⟨
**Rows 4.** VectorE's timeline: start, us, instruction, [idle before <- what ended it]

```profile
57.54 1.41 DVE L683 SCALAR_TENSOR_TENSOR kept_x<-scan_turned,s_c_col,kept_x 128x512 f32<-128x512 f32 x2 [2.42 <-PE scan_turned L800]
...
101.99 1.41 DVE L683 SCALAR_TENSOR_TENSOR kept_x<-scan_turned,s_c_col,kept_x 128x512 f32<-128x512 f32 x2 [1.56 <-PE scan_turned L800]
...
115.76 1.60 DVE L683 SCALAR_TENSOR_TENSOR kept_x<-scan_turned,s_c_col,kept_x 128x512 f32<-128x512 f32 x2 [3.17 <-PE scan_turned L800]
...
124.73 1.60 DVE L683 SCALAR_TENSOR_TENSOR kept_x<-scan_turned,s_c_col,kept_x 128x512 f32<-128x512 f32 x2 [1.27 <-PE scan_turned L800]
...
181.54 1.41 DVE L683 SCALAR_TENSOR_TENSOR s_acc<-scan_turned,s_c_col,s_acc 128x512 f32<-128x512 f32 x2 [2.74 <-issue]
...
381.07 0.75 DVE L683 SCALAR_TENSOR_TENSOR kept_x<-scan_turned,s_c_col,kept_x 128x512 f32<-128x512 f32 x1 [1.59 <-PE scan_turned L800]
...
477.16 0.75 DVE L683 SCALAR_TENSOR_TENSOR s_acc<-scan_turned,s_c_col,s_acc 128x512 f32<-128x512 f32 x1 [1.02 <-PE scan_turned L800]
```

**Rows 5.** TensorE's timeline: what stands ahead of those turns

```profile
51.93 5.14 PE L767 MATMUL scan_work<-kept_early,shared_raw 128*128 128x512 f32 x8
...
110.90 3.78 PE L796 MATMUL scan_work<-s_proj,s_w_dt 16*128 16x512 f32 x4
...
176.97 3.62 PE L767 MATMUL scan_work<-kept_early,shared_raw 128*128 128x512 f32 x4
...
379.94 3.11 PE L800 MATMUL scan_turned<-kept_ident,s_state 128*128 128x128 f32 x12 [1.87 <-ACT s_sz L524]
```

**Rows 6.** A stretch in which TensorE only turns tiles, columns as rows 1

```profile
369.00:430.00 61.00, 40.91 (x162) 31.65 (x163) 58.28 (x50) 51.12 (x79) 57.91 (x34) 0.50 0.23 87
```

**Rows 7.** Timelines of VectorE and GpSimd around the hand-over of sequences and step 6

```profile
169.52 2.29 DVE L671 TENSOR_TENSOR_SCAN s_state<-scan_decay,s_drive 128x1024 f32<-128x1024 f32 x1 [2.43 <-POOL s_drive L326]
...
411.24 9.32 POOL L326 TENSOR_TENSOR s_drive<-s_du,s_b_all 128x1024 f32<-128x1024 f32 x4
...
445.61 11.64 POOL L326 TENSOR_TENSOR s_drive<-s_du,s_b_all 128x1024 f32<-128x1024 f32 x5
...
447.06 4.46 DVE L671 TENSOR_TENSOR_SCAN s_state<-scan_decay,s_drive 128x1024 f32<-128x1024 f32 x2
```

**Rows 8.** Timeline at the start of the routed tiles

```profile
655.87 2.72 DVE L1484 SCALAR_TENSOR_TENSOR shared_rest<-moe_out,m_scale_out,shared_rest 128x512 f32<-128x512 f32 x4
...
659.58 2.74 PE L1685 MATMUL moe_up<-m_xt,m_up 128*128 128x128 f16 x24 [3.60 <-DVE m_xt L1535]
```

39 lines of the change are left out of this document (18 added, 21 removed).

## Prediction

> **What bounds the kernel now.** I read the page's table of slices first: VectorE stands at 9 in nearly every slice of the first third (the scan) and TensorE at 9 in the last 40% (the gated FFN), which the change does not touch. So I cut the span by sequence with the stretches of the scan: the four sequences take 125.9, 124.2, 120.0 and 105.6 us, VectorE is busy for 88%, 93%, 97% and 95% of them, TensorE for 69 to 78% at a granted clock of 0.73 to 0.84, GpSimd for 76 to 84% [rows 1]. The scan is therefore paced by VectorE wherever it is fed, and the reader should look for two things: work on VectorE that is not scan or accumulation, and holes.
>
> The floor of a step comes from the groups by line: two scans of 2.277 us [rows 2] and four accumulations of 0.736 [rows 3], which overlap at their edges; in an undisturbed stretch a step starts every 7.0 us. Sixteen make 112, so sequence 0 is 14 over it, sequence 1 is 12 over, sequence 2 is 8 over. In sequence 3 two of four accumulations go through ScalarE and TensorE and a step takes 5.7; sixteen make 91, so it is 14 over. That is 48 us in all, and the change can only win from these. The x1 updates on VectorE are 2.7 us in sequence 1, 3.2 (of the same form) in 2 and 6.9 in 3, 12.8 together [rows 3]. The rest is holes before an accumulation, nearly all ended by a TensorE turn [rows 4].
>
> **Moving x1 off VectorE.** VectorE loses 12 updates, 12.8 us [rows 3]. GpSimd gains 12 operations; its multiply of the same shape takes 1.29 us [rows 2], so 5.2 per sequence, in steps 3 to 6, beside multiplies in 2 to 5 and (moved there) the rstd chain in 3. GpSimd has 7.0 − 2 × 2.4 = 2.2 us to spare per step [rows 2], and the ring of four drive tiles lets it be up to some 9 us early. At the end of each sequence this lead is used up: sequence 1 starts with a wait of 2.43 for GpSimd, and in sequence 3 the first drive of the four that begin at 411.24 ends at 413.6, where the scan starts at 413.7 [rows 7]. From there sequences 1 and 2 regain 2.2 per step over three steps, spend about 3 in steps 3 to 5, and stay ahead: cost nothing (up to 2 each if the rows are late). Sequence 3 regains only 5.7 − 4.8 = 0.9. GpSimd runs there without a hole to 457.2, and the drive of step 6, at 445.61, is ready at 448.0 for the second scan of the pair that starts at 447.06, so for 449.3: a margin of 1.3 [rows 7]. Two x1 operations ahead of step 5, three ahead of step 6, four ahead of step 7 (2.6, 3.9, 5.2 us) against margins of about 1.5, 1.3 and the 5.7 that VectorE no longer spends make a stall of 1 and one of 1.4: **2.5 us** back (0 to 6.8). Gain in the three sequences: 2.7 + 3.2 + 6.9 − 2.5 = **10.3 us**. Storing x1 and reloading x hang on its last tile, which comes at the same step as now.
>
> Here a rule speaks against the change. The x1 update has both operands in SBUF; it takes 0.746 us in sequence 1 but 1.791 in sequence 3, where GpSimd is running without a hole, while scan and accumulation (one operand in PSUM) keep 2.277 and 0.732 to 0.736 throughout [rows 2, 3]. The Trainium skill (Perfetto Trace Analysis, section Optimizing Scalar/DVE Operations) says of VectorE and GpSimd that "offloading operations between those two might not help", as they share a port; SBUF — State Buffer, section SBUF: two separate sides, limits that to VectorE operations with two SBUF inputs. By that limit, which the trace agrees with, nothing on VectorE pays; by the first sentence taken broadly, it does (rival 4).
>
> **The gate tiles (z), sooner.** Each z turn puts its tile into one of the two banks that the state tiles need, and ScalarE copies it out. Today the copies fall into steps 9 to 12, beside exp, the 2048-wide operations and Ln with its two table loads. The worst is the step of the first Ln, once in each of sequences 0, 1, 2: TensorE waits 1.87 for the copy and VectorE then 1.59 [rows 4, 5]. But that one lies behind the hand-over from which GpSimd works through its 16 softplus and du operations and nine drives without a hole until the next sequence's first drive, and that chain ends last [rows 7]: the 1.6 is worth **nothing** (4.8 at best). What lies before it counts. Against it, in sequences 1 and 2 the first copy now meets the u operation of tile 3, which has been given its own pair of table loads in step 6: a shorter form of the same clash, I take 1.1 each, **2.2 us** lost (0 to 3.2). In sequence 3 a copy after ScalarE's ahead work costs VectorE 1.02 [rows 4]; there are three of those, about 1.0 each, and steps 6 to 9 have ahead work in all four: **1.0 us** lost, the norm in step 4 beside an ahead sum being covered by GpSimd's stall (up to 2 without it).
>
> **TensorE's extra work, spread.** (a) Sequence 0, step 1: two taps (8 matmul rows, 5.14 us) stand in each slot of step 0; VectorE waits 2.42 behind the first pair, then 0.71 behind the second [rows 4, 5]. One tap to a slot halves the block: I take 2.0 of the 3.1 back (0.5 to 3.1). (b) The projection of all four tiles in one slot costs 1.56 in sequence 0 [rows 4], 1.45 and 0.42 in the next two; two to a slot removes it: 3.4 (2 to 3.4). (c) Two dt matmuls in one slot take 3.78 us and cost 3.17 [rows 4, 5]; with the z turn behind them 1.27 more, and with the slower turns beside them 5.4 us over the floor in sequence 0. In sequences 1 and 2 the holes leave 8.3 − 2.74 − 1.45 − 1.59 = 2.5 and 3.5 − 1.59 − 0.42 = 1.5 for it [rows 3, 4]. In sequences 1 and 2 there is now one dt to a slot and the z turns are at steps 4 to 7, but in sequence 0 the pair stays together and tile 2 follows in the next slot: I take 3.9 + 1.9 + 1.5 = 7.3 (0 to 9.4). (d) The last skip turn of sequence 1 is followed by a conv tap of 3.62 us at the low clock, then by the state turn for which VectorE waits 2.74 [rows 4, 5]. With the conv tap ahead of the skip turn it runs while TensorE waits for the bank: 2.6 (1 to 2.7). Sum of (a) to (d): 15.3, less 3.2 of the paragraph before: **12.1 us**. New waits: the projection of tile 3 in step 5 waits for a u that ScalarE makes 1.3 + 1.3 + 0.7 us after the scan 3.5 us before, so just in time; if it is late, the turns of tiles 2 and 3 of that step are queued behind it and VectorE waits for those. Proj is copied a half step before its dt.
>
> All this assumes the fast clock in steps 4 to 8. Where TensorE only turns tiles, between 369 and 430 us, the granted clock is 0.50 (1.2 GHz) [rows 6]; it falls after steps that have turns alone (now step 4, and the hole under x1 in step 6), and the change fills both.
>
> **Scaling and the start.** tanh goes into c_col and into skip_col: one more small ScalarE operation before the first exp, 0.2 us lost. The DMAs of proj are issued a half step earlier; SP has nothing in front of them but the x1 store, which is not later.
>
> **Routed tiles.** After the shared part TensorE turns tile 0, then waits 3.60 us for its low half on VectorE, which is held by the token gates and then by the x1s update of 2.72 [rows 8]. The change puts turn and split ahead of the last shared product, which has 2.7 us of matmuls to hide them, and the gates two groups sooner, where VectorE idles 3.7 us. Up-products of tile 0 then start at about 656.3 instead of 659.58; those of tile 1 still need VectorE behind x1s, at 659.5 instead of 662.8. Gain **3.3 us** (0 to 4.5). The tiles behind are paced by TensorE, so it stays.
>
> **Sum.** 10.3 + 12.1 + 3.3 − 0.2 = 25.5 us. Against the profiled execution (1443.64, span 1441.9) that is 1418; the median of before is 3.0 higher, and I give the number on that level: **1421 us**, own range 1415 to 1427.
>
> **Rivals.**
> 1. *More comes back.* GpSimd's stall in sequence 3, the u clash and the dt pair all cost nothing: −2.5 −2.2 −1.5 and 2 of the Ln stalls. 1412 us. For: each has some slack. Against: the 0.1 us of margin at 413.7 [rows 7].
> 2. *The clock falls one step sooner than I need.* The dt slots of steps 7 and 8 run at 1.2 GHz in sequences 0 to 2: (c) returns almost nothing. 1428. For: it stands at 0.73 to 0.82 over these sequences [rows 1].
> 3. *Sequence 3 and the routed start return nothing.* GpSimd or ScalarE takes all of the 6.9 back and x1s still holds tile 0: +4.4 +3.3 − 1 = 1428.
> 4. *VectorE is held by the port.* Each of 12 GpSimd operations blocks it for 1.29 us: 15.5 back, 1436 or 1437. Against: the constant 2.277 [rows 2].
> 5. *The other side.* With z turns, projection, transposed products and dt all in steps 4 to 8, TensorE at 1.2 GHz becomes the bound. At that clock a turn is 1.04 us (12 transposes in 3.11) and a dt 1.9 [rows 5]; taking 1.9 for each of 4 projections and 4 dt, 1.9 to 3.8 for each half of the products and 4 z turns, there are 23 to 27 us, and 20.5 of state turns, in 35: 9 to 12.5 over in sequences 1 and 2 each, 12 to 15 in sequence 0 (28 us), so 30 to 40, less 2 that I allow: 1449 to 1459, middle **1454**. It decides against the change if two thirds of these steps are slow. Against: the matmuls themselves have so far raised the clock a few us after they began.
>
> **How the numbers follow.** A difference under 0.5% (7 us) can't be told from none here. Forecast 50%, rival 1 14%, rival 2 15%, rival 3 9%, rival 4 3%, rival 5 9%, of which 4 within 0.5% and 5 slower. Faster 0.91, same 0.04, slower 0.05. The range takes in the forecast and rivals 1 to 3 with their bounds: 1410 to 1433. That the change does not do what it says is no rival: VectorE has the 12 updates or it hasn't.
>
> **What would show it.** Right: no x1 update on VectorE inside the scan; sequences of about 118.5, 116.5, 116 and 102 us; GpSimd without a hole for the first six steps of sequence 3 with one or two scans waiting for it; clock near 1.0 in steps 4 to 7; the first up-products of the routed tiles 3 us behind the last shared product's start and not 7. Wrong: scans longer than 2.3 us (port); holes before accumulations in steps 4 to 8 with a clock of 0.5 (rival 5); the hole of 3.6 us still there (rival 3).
⟩
* Problem details *
Wherever the word "longer" occurs in a line of the listing, copy that line.

* Written answer *
> **Moving x1 off VectorE.** VectorE loses 12 updates, 12.8 us [rows 3]. GpSimd gains 12 operations; its multiply of the same shape takes 1.29 us [rows 2], so 5.2 per sequence, in steps 3 to 6, beside multiplies in 2 to 5 and (moved there) the rstd chain in 3. GpSimd has 7.0 − 2 × 2.4 = 2.2 us to spare per step [rows 2], and the ring of four drive tiles lets it be up to some 9 us early. At the end of each sequence this lead is used up: sequence 1 starts with a wait of 2.43 for GpSimd, and in sequence 3 the first drive of the four that begin at 411.24 ends at 413.6, where the scan starts at 413.7 [rows 7]. From there sequences 1 and 2 regain 2.2 per step over three steps, spend about 3 in steps 3 to 5, and stay ahead: cost nothing (up to 2 each if the rows are late). Sequence 3 regains only 5.7 − 4.8 = 0.9. GpSimd runs there without a hole to 457.2, and the drive of step 6, at 445.61, is ready at 448.0 for the second scan of the pair that starts at 447.06, so for 449.3: a margin of 1.3 [rows 7]. Two x1 operations ahead of step 5, three ahead of step 6, four ahead of step 7 (2.6, 3.9, 5.2 us) against margins of about 1.5, 1.3 and the 5.7 that VectorE no longer spends make a stall of 1 and one of 1.4: **2.5 us** back (0 to 6.8). Gain in the three sequences: 2.7 + 3.2 + 6.9 − 2.5 = **10.3 us**. Storing x1 and reloading x hang on its last tile, which comes at the same step as now.
> **What would show it.** Right: no x1 update on VectorE inside the scan; sequences of about 118.5, 116.5, 116 and 102 us; GpSimd without a hole for the first six steps of sequence 3 with one or two scans waiting for it; clock near 1.0 in steps 4 to 7; the first up-products of the routed tiles 3 us behind the last shared product's start and not 7. Wrong: scans longer than 2.3 us (port); holes before accumulations in steps 4 to 8 with a clock of 0.5 (rival 5); the hole of 3.6 us still there (rival 3).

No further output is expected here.